By James Plaskitt

In one of its final actions before being dissolved ahead of next year’s general election, the National Assembly passed a law providing for doctor-assisted dying. This was the second attempt of the year, after the Constitutional Court rejected the first draft. But this second attempt still faces obstacles before making it into statute.

The outgoing National Assembly, with its centre-left majority, first passed a measure permitting doctor-assisted dying last January. But the President – a Catholic with reservations about the initial drafting – referred it to the Constitutional Court. By a narrow majority, they agreed with the President, and accepted that the law was too vague, and so required the Assembly to redraft sections.

The result was a substantially revised law, passed in November, just before the Assembly was dissolved. If the measure eventually makes it onto the statute books, it would make Portugal the fifth EU country – after Belgium, Luxembourg, Netherlands and Spain – to make this provision.

The measure is contentious, with the Catholic church and some medical groups expressing concerns about the proposed measure. Opinion polling suggests the measure is supported by around 60% of the population, a smaller majority than in those countries that have already made the provision.

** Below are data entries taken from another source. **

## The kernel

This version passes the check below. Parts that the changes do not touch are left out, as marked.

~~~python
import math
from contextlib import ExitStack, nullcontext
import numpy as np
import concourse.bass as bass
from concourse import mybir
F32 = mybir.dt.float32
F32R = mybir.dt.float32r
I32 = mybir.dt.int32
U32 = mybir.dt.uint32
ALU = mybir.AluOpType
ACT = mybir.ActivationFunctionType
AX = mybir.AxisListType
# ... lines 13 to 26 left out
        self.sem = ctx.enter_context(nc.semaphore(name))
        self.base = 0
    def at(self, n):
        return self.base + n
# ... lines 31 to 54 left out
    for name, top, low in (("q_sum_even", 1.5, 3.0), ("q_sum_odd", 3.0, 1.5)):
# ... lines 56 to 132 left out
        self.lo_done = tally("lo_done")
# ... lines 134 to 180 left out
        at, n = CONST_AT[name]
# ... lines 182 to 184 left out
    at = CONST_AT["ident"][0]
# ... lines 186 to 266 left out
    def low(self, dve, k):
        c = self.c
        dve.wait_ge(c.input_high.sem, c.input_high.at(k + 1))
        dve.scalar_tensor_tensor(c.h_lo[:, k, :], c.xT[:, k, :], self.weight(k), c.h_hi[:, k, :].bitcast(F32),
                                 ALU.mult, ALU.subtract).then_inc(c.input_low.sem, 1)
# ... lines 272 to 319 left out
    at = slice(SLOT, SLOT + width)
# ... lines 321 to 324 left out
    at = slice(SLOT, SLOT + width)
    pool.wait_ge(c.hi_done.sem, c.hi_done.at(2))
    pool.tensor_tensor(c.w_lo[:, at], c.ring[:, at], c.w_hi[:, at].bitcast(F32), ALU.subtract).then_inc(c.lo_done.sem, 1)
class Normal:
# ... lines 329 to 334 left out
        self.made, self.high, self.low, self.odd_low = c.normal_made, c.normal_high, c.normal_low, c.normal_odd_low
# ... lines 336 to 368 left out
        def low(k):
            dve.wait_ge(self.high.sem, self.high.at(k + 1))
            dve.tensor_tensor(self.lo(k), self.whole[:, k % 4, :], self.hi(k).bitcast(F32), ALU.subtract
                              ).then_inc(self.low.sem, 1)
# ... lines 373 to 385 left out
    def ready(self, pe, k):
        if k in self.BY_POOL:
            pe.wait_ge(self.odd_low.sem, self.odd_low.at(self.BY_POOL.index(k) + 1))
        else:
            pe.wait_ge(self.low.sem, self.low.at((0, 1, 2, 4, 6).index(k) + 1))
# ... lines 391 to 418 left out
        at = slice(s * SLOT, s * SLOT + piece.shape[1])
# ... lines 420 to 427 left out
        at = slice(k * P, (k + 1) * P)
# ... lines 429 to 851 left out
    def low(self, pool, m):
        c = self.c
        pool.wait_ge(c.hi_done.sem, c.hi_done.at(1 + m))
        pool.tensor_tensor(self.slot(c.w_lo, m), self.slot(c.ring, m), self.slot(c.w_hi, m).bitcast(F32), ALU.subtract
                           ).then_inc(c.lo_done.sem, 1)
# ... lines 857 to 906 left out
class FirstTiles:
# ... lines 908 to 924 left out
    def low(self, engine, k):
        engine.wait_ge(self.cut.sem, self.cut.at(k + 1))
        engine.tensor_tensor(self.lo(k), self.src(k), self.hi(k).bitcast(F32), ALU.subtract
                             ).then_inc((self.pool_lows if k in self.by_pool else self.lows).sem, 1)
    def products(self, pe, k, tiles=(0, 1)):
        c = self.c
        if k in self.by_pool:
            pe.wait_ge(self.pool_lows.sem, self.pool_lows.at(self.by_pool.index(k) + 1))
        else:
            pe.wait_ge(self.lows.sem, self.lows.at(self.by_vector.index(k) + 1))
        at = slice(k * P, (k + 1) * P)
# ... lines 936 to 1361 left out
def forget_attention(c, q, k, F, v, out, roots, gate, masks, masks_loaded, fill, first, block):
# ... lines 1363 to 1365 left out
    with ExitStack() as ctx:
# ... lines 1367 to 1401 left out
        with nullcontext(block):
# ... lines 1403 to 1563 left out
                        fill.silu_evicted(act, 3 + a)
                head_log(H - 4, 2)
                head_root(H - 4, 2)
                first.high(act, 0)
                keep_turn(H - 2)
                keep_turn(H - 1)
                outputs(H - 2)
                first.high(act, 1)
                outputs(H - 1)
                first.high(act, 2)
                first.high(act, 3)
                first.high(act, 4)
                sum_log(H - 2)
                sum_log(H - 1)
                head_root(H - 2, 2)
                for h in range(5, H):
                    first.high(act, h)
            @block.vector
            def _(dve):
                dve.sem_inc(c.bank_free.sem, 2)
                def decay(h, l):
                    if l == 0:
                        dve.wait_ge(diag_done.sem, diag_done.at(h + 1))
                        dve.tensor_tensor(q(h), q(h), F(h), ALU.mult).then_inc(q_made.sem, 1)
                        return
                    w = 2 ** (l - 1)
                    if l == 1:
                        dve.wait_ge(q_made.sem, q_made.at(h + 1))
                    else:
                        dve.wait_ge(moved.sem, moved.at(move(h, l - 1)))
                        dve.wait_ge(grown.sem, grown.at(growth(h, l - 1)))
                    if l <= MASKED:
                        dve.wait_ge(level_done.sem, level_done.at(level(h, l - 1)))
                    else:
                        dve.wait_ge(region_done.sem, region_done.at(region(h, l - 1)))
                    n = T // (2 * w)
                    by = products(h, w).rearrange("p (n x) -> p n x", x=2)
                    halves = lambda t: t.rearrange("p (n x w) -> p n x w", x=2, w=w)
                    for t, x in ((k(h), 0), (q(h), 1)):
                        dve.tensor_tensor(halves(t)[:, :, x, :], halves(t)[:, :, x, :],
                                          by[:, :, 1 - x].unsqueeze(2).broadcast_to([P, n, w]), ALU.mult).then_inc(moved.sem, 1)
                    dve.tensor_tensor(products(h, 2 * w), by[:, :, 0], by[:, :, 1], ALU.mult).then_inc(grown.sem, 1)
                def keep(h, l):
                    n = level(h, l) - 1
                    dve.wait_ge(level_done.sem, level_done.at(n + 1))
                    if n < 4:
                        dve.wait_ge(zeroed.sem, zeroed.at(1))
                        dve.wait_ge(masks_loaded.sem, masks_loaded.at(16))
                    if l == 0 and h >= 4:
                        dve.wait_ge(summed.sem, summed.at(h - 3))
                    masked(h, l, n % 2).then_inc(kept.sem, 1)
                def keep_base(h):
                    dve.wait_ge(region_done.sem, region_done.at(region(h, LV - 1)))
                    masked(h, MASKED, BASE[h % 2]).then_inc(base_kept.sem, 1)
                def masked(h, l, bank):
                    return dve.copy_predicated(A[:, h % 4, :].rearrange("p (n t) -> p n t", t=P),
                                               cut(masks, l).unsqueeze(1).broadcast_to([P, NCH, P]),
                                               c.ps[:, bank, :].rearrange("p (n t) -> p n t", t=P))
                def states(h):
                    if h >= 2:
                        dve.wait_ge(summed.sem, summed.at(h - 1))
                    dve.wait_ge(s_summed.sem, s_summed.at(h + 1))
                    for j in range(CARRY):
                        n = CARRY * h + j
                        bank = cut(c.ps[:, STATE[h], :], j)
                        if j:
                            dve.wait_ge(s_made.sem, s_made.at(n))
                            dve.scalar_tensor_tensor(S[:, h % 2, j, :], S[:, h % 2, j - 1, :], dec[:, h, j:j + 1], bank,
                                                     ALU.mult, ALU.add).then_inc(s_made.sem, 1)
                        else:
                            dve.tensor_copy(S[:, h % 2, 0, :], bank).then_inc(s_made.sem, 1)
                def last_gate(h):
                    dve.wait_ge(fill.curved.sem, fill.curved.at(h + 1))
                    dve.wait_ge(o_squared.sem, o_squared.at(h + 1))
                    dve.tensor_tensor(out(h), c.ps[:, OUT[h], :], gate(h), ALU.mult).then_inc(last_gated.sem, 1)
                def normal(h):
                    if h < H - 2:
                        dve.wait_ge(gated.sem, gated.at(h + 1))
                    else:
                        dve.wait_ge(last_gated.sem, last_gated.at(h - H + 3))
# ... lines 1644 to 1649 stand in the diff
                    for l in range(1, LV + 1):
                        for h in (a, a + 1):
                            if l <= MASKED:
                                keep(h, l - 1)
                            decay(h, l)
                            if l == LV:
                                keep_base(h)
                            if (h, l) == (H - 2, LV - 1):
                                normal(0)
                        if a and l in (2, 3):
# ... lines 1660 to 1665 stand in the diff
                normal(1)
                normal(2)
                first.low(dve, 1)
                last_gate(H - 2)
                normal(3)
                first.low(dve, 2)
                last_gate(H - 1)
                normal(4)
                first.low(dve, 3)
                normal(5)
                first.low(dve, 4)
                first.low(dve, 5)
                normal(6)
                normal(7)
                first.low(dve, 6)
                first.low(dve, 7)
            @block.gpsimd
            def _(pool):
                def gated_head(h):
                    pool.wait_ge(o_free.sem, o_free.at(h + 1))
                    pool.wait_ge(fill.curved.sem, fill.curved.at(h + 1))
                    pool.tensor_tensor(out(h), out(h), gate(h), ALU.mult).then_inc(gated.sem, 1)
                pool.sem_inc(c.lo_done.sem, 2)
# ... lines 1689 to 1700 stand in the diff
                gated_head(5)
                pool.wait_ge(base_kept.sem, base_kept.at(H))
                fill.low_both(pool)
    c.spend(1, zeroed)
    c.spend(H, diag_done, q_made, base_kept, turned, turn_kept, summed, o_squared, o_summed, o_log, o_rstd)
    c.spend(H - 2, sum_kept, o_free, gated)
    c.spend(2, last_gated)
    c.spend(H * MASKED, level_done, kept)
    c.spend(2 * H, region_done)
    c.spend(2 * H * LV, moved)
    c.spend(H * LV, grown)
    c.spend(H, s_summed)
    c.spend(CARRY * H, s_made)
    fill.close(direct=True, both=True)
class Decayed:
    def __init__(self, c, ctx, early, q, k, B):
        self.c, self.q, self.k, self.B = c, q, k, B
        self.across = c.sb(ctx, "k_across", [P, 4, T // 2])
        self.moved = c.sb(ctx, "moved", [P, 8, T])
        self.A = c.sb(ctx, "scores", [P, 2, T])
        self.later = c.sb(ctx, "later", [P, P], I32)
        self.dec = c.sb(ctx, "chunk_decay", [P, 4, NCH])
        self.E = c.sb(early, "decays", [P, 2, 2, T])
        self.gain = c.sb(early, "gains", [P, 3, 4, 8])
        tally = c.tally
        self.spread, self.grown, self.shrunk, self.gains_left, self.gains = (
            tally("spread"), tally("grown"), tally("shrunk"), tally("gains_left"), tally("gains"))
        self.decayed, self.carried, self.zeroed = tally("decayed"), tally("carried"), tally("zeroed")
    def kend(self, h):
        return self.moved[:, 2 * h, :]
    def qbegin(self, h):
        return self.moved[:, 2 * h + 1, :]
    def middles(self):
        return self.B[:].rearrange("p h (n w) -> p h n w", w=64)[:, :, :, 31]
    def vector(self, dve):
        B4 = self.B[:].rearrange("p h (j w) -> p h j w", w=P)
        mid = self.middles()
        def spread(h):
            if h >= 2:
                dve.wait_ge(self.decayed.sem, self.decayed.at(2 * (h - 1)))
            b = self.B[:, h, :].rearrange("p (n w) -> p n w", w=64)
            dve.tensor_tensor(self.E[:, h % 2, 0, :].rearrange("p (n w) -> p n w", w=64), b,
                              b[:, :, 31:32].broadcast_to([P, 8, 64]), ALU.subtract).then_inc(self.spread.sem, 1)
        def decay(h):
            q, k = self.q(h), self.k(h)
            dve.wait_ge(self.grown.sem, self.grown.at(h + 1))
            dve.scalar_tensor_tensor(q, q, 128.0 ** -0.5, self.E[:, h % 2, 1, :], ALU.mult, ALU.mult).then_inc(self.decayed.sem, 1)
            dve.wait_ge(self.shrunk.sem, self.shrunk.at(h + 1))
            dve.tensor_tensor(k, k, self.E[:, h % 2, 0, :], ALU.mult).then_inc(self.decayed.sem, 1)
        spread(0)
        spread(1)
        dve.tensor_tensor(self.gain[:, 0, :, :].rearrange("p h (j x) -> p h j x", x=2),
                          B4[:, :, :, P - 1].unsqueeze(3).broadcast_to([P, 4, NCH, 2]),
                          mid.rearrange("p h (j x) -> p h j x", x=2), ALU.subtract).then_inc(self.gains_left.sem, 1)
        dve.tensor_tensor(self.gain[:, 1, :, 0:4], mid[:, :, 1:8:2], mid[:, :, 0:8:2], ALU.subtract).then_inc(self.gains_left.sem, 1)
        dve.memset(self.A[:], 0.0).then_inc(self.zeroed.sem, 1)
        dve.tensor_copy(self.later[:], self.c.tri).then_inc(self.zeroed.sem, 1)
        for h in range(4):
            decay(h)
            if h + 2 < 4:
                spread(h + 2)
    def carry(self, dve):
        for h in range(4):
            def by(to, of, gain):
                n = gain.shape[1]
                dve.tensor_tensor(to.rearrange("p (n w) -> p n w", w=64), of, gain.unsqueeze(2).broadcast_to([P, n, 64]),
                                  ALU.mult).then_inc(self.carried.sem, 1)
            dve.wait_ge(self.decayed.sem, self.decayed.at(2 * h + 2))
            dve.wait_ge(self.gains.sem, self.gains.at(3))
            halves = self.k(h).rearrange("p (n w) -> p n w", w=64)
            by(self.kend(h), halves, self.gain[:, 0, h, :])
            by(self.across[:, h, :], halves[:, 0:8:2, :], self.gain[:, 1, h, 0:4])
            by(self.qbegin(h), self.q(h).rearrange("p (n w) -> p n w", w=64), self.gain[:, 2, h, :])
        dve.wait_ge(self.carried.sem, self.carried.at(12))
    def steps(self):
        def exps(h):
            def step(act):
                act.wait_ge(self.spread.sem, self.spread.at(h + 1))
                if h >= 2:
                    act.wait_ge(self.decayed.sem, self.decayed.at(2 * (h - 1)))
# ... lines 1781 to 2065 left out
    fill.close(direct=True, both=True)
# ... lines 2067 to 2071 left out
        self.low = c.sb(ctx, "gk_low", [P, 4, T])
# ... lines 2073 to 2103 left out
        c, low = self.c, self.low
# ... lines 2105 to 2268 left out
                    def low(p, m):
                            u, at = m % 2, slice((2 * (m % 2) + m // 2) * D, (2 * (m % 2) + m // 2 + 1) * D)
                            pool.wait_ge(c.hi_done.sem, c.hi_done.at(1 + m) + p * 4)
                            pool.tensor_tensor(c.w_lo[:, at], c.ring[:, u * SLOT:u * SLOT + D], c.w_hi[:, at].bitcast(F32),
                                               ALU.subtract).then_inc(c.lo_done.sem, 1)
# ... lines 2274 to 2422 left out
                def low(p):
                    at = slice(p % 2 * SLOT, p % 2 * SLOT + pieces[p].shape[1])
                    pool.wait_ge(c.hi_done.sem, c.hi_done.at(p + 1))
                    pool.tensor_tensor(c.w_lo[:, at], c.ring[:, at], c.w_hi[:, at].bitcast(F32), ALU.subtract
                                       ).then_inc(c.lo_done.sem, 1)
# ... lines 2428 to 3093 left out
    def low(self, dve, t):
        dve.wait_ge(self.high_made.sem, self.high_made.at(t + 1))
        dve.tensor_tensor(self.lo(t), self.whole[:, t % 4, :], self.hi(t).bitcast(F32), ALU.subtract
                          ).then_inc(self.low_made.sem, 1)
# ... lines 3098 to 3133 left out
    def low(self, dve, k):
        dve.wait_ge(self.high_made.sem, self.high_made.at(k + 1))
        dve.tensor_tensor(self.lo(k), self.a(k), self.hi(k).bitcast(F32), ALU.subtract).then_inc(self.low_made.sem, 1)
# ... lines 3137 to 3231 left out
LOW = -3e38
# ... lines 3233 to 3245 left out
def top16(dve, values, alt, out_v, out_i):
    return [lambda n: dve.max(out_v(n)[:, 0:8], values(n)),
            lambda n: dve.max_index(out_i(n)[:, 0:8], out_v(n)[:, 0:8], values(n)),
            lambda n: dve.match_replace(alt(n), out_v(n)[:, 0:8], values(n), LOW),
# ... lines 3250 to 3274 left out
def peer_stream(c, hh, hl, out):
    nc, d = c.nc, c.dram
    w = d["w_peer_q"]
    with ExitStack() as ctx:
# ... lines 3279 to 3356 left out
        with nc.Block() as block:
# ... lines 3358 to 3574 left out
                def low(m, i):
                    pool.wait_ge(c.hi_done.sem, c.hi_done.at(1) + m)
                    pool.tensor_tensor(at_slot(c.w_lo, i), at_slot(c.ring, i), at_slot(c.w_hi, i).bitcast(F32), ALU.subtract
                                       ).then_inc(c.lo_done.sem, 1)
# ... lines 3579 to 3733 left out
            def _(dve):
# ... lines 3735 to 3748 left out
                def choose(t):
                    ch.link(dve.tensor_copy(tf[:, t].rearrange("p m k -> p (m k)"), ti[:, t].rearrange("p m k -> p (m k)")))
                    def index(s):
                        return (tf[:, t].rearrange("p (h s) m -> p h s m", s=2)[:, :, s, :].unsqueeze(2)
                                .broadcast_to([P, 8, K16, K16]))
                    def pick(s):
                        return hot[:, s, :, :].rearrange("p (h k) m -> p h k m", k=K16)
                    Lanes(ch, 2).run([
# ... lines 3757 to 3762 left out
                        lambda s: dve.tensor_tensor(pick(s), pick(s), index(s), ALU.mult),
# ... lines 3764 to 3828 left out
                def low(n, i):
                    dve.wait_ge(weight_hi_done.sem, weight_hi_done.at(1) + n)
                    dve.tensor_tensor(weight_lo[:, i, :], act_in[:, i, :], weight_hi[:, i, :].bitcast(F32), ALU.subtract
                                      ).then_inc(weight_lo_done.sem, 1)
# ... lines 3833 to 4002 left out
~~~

The new proposed law is also more widely drawn than in other countries. It envisages that doctor-assisted dying may be accessed in any of three circumstances, in the case of:

  • Serious or incurable disease which is deemed to be in a progressive stage and which is incurable or irreversible and which is causing intense suffering
  • Injury of extreme severity, which is definitively and widely disabling and where there is no prospect of cure or significant improvement
  • Physical, psychological or spiritual suffering arising from serious or incurable disease

The proposed law is very detailed on the process that would have to be used to access doctor-assisted dying.

The process must begin with a written request from the applicant, or from their representative.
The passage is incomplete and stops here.